Комментарий к Бонусная глава. Немного о жизни Джулии Траонт.
* Стихотворение Петра Андреевича Вяземского – «Зима»
========== II. Глава семнадцатая. Пятый обрывок эмоций. ==========
Долго слушала молитвы горьких трав,
Долго плакала, свивала нитью дым,
Покачу теперь клубочек по мхам,
По пням да по корням
По теням лесным,
И сама пойду за ним…
Ровно десять лет я не смыкала глаз,
Десять лет ты спал
Спокойным сном, мой князь.
Но в ночь гнева все не так,
И жена не жена, и душа не мила,
И когтей летучих стая развернула крыла.
Княже мой, княже,
Шелкова пряжа
До ворот твоих мне дорогой легла.
Враже мой, враже,
Грозна твоя стража,
Что ж от меня-то не уберегла?
Чёрной бронзою окованы холмы,
Через сердце прорастают тени тьмы.
Тени-оборотни, темно-серый мех.
Ох, Господи, не введи во грех!
Я ударюсь оземь
Да рассыплюсь в прах,
Но я знаю – тебе неведом страх.
Княже мой, княже,
Шелкова пряжа
До ворот твоих мне дорогой легла.
Враже мой, враже,
Грозна твоя стража,
Что ж от меня-то не уберегла?
Через семь смертей к тебе я шла,
Мой князь.
И заклятья сеть тебе ткала
Мой враг.
Наконец-то я тебя нашла!
Проснись
И взгляни на меня…
Ночь гнева темна…
Я пришла бедой,
Дождевой водой,
Горькою слезой,
Слепой грозой –
Так напейся меня и умойся мной,
Осыпается время за спиной…
Что мне делать с собой,
Князь мой, враг мой,
Моя боль, мой свет,
Если жизни нет,
Если ночь темна
Велика цена?
Мне не уйти -
Ты прости, прости,
Прости мне…
Княже мой, княже,
Шелкова пряжа
До ворот твоих мне дорогой легла.
Враже мой, враже,
Грозна твоя стража,
Что ж от меня-то не уберегла?*
Люди – странная раса.
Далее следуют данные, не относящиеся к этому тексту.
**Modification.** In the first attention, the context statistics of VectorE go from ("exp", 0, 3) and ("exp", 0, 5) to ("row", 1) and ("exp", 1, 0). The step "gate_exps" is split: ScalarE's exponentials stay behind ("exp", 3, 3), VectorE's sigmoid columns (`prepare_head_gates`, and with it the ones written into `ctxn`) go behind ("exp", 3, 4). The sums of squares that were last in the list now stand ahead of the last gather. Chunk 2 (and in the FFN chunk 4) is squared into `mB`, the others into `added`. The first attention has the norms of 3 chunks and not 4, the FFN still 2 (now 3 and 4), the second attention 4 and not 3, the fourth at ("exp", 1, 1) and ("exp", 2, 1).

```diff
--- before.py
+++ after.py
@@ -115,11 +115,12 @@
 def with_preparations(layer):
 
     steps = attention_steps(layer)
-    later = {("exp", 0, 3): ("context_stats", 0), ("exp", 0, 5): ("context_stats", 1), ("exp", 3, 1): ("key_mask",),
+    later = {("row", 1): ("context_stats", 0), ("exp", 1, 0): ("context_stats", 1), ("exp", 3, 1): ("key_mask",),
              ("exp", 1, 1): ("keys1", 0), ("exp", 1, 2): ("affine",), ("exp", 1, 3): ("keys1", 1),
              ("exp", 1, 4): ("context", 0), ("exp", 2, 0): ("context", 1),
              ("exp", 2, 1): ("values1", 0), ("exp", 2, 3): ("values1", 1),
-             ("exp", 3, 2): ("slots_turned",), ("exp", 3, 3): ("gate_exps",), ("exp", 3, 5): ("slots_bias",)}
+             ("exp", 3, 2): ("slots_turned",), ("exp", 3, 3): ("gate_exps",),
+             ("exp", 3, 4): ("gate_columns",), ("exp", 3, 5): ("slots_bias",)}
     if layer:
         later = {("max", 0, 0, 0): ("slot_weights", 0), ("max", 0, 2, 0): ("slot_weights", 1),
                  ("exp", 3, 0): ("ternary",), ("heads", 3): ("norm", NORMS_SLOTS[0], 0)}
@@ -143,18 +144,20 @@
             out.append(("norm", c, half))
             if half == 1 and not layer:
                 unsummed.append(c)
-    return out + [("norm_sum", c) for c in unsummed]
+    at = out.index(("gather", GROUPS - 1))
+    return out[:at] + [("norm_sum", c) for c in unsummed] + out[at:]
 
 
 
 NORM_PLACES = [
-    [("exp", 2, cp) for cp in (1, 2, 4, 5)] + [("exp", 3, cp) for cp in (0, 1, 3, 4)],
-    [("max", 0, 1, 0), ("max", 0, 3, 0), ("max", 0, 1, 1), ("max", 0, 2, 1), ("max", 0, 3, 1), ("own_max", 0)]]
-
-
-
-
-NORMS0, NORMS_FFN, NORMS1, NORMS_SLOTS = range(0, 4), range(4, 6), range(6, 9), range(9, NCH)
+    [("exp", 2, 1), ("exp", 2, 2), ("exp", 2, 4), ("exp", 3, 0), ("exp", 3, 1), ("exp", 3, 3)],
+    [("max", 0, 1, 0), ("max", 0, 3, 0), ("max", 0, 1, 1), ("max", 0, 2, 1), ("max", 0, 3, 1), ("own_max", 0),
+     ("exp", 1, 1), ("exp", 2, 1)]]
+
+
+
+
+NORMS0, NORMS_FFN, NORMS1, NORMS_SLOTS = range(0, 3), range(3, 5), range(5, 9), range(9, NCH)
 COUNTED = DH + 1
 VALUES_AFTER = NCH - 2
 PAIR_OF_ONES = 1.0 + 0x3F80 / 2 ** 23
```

Любой вампир, эльф или маг сказал бы так. Редкий человек может жить ради совести, ради других, ими движет жажда наживы, жажды власти… Разве можно среди тех, кому нужно лишь обогащение стать лучше, умнее, сильнее? Разве возможно жить среди них спокойно, а не выживать? Но почему-то именно люди, как оказывалось, были способны дать отпор более сильному врагу. Они не были так благородны, как вампиры, не были так мудры, как сильфиды, не были так осторожны, как эльфы, не были так стремительны, как маги… Люди не были ни бесстрашны, ни сильны, ни хитры. Но они могли сопротивляться. Сопротивляться тем, кто априори был сильнее, умнее, опытнее, напористей… Сопротивляться тем, кто мог уничтожить их одним махом… Сопротивляться магам, вампирам, эльфам… Сопротивляться, по своему невежеству не понимая, кто перед ними находится… Сопротивляться, возможно, прекрасно осознавая, что это сопротивление грозит гибелью… Сопротивляться, будто бы совершенно не боясь смерти…
Вампиры, эльфы, они были намного сильнее людей, но, почему-то, боялись тех. Этих невежественных существ, которые не могли почти ничего, но отчего-то держали в страхе, в благоговейном ужасе высших созданий.
Что давало им ту внутреннюю силу, которой не было ни у вампиров, ни у сильфид? Что позволяло им не сдаваться? В той войне, которую развязал король Фальрании Роланд, люди не подчинились владычеству магов. Они сопротивлялись до последнего. До последнего солдата. До последнего человека. За оружие брались даже женщины. Даже дети. Что заставляло их двигаться вперёд? Что толкало их на сопротивление? На свержение целых династий, которые не осмеливалась свергать ни одна другая раса? На уничтожение империй, прозванных Вечными? На убийство? На преступление, которое не смог бы совершить представитель какой-либо другой расы? Что заставляло их бороться? Бороться за свою жалкую жизнь, за свою жалкую свободу? Что двигало их в этом стремлении не подчиняться, в этом стремлении разрушать? Что не позволяло им сложить оружие? Что заставляло идти и идти, бороться всеми силами? Что заставляло их сопротивляться захватчикам? Двигаться вперёд несмотря ни на что… Не делать ни шагу назад… Если отступать, то только для того, чтобы ответить таким наступлением, которое врагу и не снилось? Что заставляло их постоянно подниматься с колен, отплёвываться кровью и вставать, вытирать кровь с лица и снова идти в бой, падать и подниматься, постоянно подниматься? Что? Что? Что?!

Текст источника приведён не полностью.